Records from a data source:
========

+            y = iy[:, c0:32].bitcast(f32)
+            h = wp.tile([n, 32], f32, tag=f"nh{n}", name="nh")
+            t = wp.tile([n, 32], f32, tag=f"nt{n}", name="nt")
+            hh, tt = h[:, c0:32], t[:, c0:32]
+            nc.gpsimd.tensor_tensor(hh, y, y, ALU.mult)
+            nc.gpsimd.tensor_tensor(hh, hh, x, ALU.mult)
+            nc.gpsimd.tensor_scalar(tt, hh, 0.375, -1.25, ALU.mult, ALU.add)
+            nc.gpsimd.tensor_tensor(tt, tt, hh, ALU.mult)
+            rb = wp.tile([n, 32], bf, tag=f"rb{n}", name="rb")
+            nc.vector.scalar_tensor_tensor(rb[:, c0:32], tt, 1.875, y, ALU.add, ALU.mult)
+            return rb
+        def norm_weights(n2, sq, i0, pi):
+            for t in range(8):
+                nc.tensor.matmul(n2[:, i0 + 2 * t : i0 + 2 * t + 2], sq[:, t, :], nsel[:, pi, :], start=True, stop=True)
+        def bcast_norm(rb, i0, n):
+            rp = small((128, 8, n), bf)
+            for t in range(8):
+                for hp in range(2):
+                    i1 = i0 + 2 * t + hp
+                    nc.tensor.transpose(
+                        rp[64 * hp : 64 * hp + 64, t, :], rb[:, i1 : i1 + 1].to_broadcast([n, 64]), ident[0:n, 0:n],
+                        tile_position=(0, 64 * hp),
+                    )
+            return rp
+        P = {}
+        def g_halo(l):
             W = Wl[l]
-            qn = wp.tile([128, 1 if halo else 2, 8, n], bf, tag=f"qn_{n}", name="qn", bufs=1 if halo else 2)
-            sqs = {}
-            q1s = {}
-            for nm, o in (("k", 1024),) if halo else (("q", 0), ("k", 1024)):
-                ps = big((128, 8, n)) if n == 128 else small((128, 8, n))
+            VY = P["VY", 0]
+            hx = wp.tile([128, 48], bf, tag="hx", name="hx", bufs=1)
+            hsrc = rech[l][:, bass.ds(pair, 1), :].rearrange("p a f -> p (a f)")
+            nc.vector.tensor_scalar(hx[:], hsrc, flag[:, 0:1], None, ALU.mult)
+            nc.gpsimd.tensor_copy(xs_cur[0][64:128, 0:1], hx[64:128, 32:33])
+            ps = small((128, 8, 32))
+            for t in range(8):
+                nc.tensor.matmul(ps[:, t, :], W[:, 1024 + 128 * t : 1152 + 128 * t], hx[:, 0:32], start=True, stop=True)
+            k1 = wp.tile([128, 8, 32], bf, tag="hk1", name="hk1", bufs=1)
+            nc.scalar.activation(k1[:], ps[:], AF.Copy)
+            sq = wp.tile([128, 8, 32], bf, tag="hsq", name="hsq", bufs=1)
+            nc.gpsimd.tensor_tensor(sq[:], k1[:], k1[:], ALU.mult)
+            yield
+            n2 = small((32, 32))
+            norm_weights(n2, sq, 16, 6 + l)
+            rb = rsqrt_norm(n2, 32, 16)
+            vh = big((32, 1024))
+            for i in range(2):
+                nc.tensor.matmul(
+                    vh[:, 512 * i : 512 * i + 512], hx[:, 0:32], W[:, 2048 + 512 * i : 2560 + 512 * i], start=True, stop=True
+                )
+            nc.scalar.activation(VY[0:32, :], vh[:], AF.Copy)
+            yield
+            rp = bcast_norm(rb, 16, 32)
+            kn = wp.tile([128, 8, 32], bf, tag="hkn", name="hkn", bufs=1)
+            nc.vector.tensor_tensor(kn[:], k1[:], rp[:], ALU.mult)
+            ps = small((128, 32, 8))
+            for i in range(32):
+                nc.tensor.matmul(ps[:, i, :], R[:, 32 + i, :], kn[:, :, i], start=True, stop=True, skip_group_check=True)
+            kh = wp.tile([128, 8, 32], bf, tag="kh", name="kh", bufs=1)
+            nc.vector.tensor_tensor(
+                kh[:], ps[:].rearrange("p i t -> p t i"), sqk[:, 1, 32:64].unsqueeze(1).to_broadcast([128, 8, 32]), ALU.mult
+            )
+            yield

========

Among the lines above, return those that contain the string "hsrc".

**RESULT OF THIS TASK:**
+            hsrc = rech[l][:, bass.ds(pair, 1), :].rearrange("p a f -> p (a f)")
+            nc.vector.tensor_scalar(hx[:], hsrc, flag[:, 0:1], None, ALU.mult)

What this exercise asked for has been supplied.